The method can also include removing the photo resist layer and a portion of the metallic layer on the top surface of the side shield.

In another example embodiment, a method is provided. The method can include depositing a metallic layer over a side shield. The side shield can form a trench through a portion of the side shield. In some instances, the metallic layer comprises Ruthenium and includes a thickness of between 200-400 Angstroms (A).

The method can also include depositing an oxide insulator layer over a top surface of the side shield and a first side of the trench formed in the side shield via a tilted deposition incident angle.
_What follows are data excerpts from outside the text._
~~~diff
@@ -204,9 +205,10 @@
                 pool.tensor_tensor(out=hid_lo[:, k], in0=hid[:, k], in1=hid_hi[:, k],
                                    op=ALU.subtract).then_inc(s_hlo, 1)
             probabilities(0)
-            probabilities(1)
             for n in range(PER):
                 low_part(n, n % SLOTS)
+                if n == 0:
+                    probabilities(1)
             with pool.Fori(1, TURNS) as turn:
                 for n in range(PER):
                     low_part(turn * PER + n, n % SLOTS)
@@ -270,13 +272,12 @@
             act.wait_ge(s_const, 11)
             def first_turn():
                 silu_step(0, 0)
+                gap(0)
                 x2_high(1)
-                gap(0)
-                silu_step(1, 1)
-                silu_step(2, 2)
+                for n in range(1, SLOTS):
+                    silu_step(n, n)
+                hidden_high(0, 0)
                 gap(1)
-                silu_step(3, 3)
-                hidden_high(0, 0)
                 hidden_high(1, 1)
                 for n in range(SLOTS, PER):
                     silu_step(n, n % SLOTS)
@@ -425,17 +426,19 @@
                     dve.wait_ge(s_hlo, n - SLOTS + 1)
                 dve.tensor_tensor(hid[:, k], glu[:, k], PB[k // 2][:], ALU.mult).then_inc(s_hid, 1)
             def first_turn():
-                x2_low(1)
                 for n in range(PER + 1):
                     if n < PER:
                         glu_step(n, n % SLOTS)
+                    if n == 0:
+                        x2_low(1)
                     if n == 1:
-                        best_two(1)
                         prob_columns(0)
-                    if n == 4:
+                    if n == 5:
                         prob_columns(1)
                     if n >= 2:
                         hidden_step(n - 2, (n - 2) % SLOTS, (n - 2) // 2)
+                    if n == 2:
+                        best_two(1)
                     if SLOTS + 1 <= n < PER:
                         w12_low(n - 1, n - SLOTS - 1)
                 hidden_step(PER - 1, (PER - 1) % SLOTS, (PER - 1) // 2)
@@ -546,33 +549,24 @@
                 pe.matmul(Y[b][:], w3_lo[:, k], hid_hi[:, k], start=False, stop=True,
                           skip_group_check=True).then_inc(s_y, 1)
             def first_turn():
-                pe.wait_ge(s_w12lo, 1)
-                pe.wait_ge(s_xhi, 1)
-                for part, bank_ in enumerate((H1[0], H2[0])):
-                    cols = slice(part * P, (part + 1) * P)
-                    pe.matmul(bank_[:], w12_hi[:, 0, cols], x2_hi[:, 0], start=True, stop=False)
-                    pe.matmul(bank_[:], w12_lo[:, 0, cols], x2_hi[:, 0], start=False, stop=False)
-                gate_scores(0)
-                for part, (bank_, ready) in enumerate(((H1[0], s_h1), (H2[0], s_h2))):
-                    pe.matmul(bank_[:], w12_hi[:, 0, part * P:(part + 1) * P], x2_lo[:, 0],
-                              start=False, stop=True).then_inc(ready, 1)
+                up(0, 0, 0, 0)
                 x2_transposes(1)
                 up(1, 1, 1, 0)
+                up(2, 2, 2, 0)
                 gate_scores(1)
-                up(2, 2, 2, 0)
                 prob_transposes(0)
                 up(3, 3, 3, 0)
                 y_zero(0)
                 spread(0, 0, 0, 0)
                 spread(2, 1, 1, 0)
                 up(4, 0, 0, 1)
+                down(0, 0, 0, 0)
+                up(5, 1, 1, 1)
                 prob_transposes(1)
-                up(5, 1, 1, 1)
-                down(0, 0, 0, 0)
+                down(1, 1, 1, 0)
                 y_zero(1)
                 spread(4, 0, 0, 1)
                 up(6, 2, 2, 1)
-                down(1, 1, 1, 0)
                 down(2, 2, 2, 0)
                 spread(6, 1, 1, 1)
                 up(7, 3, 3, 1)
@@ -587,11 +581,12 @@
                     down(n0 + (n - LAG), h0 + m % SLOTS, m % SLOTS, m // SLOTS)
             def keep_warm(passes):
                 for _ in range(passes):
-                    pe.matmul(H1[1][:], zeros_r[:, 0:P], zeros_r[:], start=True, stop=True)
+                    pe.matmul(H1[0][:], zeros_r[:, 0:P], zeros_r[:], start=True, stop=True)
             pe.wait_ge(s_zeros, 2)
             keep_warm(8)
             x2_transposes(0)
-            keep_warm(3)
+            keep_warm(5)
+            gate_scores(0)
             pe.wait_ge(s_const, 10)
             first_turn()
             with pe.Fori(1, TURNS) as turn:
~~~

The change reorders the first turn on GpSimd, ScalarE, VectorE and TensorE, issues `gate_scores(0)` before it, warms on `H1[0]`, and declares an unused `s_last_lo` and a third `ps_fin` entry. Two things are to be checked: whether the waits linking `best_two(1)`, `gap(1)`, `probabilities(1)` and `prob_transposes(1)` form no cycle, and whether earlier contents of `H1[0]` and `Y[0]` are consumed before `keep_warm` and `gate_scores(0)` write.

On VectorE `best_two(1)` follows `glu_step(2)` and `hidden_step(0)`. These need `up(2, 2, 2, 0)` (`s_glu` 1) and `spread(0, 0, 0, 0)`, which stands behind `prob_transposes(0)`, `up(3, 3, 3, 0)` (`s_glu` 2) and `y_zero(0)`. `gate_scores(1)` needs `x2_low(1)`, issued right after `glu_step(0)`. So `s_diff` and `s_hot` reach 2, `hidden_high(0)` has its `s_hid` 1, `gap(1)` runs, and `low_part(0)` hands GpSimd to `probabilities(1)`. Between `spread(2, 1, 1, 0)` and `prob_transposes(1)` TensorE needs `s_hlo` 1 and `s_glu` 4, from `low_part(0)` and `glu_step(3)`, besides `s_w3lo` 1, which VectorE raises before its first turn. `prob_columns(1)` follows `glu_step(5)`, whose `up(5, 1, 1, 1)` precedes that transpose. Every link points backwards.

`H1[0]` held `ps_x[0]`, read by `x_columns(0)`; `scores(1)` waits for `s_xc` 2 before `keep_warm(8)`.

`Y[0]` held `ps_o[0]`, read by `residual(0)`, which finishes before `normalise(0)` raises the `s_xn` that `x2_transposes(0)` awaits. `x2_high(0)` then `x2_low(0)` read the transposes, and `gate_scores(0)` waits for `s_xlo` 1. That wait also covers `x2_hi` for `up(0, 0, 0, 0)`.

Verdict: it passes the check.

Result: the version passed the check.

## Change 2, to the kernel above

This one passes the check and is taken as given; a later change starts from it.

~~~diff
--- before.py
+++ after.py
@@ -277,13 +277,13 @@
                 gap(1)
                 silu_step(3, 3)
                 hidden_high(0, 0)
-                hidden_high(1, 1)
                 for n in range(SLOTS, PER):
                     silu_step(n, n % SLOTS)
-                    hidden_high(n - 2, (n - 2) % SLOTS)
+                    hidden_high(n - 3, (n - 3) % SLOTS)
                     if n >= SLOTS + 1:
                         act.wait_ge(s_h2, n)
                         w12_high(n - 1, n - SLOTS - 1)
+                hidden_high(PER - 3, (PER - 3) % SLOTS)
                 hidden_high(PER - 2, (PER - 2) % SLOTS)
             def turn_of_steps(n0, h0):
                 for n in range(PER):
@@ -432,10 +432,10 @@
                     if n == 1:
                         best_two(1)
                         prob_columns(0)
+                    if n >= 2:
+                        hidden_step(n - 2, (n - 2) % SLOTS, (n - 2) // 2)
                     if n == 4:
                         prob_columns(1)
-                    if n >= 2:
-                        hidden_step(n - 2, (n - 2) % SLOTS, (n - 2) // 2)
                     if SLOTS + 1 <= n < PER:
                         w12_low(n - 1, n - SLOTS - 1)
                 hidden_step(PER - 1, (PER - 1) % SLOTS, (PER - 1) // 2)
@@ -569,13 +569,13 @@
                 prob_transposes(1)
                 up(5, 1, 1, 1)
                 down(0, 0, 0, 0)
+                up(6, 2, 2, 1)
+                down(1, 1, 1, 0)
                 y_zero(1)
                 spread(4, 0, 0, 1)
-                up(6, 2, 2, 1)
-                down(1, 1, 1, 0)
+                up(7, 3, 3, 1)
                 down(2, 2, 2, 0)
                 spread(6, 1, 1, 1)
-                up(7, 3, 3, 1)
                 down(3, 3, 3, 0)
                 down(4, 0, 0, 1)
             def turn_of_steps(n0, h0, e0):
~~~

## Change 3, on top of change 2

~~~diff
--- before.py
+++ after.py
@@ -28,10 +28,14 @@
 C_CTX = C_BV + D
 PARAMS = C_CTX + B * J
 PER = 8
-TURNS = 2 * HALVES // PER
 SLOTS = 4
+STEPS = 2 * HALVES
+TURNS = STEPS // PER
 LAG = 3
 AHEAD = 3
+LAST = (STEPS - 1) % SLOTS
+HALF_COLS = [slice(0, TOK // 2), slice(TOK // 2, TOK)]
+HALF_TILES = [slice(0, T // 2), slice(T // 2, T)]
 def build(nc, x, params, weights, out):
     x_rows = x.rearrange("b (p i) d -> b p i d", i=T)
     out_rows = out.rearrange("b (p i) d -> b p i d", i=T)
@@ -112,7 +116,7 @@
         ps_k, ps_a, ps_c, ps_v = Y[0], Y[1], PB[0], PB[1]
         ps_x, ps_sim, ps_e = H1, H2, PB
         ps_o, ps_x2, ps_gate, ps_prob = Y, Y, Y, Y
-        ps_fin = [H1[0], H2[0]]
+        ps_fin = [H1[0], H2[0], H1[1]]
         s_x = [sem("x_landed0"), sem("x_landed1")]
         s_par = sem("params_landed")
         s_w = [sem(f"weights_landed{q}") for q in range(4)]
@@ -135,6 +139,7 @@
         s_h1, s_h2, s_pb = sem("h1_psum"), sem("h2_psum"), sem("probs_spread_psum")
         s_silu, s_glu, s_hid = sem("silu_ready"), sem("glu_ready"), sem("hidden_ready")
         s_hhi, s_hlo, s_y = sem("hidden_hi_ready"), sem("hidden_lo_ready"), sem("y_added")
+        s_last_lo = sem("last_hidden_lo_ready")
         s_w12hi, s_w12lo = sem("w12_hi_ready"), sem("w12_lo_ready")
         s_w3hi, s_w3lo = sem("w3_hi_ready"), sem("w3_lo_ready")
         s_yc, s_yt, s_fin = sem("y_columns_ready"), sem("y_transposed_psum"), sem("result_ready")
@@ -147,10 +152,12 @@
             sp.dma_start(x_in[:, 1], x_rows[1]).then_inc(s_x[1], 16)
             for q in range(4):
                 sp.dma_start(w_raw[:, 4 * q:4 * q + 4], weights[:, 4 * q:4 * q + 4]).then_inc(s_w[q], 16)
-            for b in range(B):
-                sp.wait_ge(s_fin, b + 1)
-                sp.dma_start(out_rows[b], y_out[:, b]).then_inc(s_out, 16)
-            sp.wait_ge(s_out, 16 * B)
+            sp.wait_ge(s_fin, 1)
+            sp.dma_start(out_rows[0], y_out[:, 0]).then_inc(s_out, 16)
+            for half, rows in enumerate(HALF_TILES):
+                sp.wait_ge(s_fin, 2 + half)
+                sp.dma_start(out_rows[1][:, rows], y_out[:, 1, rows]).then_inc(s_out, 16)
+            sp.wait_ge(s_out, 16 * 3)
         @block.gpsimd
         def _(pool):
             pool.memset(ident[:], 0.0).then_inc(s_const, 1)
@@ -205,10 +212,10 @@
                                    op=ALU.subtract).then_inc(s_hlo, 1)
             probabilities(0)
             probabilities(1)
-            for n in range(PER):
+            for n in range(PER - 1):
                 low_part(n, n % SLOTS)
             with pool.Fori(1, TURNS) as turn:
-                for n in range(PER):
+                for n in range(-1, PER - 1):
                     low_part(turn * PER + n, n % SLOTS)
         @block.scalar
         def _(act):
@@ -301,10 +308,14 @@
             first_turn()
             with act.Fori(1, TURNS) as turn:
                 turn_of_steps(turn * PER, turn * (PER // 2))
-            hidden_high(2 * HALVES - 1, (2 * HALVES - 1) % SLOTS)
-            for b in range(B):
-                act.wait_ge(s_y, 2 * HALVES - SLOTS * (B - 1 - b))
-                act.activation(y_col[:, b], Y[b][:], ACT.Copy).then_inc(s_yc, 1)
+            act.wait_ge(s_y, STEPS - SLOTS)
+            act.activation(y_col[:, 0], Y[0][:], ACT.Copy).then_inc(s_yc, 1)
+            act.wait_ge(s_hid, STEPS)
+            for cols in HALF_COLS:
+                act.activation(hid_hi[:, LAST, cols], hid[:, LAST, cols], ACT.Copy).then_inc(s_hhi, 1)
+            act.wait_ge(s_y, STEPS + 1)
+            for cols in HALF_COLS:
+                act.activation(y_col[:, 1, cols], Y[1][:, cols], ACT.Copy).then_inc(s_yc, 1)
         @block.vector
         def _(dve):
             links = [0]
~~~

In some instances, the oxide insulator layer comprises a thickness of between 50-510 A. In some instances, the insulator layer comprises any of aluminum oxide (Al2O3), silicon dioxide (SiO2), and tantalum pentoxide (Ta2O5).

The method can also include patterning the write head over a portion of the oxide insulator layer. In some instances, patterning the write head includes depositing a photo resist layer. In some instances, patterning the write head further includes performing any of a wet etch, RIE, or an IBE process to clean the oxide insulator layer and to expose the portion of the metallic layer for main pole electroplating. The method can also include electroplating a main pole over a portion of the oxide insulator layer and the trench. The main pole can be in contact with the metallic layer at a base portion and a second side of the trench. The method can also include removing a portion of the metallic layer on the top surface of the side shield.

Other features and advantages of embodiments of the present invention will be apparent from the accompanying drawings and from the detailed description that follows.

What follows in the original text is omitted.